→ Work task:
When the line with "ACT = mybir.ActivationFunctionType" is reached, include it and stop; before that, copy each line of the listing exactly from the first.

→ Data:
__________
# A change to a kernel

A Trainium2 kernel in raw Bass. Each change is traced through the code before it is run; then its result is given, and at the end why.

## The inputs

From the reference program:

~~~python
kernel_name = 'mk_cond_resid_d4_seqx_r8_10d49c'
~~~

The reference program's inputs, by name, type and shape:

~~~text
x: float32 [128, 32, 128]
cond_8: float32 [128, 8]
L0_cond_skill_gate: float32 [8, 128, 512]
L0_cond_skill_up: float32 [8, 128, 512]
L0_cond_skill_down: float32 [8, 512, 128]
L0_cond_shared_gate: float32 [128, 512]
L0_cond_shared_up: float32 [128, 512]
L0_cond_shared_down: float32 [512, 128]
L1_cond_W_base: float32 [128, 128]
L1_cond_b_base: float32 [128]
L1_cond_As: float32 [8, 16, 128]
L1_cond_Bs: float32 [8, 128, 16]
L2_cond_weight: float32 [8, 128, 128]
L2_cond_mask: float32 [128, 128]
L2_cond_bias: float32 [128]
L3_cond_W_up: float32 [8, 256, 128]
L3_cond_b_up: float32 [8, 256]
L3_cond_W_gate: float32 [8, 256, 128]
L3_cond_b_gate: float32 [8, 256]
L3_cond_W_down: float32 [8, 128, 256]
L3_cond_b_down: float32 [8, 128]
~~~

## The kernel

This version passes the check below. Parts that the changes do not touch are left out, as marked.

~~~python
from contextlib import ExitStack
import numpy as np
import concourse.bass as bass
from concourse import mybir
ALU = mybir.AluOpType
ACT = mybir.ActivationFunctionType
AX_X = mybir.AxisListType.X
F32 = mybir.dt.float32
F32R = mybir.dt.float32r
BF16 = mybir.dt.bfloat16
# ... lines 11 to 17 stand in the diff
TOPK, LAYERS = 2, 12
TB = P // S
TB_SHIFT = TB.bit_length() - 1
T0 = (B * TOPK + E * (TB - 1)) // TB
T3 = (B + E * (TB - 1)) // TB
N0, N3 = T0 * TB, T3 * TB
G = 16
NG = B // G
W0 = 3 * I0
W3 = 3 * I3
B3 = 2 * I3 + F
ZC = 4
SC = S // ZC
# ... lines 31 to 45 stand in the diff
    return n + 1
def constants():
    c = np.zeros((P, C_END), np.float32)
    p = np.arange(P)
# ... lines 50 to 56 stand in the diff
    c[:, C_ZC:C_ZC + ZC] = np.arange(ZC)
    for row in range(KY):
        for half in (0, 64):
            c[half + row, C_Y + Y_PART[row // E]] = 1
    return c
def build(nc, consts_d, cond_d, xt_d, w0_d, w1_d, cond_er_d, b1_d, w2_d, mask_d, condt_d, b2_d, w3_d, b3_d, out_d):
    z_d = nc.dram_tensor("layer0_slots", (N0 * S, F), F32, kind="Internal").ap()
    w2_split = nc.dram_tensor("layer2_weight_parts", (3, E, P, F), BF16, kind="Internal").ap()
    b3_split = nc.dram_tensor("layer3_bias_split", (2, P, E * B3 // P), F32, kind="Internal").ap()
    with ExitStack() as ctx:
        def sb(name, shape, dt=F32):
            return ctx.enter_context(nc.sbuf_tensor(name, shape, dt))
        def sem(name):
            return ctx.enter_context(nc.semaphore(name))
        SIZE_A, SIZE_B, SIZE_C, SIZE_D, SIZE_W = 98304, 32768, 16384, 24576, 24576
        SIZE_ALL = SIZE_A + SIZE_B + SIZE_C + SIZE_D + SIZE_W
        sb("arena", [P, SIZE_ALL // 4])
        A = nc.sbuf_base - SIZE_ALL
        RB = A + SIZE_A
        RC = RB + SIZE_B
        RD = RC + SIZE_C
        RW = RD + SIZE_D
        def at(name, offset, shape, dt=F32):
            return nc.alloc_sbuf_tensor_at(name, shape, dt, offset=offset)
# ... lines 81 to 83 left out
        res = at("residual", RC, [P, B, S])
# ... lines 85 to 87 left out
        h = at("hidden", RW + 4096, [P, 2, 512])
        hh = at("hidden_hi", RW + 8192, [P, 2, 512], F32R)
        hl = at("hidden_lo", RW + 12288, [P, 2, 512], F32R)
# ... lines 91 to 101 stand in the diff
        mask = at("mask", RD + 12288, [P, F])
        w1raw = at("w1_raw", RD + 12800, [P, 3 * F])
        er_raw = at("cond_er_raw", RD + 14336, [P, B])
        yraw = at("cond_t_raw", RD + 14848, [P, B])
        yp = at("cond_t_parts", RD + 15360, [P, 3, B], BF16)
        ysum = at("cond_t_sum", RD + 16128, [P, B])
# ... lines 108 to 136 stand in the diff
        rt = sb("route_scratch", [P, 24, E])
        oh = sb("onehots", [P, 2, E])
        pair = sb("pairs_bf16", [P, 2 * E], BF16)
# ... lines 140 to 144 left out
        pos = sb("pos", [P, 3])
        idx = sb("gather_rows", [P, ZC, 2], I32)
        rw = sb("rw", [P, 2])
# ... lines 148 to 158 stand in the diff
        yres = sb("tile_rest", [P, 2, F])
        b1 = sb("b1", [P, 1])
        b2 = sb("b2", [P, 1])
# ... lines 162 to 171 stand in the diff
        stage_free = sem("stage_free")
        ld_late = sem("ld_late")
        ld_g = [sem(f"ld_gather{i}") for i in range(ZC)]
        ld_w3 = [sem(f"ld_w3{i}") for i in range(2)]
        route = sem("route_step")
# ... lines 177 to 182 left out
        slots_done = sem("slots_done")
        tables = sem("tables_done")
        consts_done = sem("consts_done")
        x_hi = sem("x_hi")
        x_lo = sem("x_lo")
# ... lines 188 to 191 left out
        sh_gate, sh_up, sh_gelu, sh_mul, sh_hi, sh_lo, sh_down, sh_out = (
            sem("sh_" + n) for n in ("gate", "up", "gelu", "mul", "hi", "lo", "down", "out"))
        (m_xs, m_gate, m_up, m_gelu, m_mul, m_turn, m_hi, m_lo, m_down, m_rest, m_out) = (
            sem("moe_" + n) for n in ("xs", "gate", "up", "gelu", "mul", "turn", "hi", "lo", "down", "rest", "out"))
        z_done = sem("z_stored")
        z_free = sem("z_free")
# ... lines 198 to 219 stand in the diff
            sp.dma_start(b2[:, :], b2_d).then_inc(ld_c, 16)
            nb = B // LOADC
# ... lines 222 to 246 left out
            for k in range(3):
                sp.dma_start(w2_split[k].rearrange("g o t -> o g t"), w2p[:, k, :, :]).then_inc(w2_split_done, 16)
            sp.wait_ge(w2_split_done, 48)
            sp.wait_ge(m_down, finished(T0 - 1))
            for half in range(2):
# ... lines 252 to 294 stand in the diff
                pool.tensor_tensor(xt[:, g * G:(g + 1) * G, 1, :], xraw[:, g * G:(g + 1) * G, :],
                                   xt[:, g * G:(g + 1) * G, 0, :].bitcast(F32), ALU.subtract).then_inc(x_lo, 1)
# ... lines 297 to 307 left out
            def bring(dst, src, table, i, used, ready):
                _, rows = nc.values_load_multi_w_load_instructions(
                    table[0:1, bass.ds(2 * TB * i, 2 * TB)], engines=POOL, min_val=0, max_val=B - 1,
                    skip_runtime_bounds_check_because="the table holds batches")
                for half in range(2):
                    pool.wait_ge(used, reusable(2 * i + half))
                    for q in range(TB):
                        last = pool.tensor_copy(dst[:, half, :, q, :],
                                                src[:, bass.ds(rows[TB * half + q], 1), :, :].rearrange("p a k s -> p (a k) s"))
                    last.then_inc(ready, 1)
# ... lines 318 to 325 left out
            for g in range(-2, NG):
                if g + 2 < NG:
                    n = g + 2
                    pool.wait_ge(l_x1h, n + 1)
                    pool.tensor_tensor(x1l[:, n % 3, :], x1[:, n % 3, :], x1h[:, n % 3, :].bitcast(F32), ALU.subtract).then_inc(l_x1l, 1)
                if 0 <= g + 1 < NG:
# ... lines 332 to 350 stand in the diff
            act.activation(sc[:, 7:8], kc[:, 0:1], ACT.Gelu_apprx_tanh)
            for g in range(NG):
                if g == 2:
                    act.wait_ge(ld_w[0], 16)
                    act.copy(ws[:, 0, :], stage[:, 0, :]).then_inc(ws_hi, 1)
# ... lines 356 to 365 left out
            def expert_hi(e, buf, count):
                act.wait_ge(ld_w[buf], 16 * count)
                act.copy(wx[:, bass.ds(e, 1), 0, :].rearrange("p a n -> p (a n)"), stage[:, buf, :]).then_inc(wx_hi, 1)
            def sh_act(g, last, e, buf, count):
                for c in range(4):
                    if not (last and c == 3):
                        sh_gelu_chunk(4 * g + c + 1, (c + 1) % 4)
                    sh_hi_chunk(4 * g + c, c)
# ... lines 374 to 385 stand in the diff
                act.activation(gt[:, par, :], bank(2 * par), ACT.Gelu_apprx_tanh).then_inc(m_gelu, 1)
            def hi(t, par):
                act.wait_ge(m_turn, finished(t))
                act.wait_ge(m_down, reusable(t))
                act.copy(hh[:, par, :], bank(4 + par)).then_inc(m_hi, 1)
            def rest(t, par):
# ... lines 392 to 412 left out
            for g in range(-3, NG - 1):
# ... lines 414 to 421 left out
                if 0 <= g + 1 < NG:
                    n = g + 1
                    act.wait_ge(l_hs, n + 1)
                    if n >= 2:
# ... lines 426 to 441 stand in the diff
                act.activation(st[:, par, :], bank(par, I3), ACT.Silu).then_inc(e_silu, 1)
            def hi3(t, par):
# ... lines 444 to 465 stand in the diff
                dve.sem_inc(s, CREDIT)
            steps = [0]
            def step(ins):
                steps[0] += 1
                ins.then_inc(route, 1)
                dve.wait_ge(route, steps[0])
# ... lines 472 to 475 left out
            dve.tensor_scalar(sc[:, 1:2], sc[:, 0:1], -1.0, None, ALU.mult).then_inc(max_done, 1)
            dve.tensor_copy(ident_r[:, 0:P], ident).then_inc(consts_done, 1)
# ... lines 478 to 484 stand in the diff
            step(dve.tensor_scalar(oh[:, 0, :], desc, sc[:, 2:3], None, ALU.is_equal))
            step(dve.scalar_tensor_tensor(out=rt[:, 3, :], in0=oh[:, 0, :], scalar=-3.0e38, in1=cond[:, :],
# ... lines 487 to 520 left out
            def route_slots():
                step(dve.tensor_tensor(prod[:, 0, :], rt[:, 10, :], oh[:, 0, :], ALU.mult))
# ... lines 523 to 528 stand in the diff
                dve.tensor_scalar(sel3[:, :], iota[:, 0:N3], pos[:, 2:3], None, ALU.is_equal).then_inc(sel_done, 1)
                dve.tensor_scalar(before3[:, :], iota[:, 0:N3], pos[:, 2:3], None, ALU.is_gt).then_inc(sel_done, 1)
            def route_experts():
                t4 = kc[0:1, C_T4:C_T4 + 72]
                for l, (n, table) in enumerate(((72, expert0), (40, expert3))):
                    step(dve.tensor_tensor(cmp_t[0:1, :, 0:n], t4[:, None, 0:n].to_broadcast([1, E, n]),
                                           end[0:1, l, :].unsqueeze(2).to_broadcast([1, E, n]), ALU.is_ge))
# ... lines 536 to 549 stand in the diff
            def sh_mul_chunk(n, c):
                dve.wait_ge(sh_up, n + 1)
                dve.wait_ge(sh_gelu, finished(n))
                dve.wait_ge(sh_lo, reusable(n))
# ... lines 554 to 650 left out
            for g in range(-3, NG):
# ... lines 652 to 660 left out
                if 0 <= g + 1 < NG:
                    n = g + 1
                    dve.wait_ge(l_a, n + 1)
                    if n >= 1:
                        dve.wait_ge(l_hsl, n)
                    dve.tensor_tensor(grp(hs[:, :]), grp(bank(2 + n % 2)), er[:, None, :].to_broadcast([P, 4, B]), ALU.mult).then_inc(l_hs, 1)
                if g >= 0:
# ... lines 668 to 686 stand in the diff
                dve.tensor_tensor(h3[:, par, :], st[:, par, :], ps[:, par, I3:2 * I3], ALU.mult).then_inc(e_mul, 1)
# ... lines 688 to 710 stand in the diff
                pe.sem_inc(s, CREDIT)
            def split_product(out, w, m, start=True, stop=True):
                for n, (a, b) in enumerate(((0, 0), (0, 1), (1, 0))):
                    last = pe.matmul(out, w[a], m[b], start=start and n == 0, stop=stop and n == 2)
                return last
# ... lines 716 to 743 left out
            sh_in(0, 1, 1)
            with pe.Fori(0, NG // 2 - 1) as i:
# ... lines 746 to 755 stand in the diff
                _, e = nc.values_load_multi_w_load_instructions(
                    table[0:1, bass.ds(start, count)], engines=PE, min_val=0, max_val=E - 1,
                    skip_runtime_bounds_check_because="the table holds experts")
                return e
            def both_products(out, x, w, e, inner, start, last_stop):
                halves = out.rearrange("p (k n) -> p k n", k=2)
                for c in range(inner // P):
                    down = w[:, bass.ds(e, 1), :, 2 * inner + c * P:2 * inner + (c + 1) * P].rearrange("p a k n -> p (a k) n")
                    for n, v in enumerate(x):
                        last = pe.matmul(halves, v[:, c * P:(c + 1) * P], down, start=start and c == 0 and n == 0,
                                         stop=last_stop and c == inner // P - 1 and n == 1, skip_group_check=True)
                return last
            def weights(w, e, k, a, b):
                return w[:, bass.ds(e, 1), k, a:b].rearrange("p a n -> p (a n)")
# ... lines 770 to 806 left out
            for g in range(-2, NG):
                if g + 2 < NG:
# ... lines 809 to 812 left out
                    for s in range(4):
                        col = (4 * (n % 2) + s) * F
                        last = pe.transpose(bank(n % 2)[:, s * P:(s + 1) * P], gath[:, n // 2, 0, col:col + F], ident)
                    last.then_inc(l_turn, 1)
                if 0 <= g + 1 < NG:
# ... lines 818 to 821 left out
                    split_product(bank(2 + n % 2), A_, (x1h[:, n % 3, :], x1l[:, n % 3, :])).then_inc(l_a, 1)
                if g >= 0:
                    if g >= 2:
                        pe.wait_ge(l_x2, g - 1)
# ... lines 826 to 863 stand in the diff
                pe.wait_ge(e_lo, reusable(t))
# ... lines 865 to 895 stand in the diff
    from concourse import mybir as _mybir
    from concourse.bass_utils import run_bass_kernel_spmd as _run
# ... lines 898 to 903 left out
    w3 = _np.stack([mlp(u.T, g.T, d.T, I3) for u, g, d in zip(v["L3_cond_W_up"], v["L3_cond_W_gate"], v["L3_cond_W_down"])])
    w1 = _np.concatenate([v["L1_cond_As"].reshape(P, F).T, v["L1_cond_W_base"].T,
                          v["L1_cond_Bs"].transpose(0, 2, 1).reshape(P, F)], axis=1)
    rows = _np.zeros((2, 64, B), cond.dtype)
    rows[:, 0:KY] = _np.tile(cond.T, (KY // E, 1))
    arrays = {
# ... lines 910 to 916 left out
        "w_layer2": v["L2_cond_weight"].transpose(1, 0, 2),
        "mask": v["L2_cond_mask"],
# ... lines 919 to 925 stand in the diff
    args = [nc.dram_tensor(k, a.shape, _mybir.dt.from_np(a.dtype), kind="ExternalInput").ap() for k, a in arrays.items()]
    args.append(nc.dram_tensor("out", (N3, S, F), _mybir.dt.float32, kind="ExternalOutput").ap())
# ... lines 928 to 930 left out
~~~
__________
→ The answer:
# A change to a kernel

A Trainium2 kernel in raw Bass. Each change is traced through the code before it is run; then its result is given, and at the end why.

## The inputs

From the reference program:

~~~python
kernel_name = 'mk_cond_resid_d4_seqx_r8_10d49c'
~~~

The reference program's inputs, by name, type and shape:

~~~text
x: float32 [128, 32, 128]
cond_8: float32 [128, 8]
L0_cond_skill_gate: float32 [8, 128, 512]
L0_cond_skill_up: float32 [8, 128, 512]
L0_cond_skill_down: float32 [8, 512, 128]
L0_cond_shared_gate: float32 [128, 512]
L0_cond_shared_up: float32 [128, 512]
L0_cond_shared_down: float32 [512, 128]
L1_cond_W_base: float32 [128, 128]
L1_cond_b_base: float32 [128]
L1_cond_As: float32 [8, 16, 128]
L1_cond_Bs: float32 [8, 128, 16]
L2_cond_weight: float32 [8, 128, 128]
L2_cond_mask: float32 [128, 128]
L2_cond_bias: float32 [128]
L3_cond_W_up: float32 [8, 256, 128]
L3_cond_b_up: float32 [8, 256]
L3_cond_W_gate: float32 [8, 256, 128]
L3_cond_b_gate: float32 [8, 256]
L3_cond_W_down: float32 [8, 128, 256]
L3_cond_b_down: float32 [8, 128]
~~~

## The kernel

This version passes the check below. Parts that the changes do not touch are left out, as marked.

~~~python
from contextlib import ExitStack
import numpy as np
import concourse.bass as bass
from concourse import mybir
ALU = mybir.AluOpType
ACT = mybir.ActivationFunctionType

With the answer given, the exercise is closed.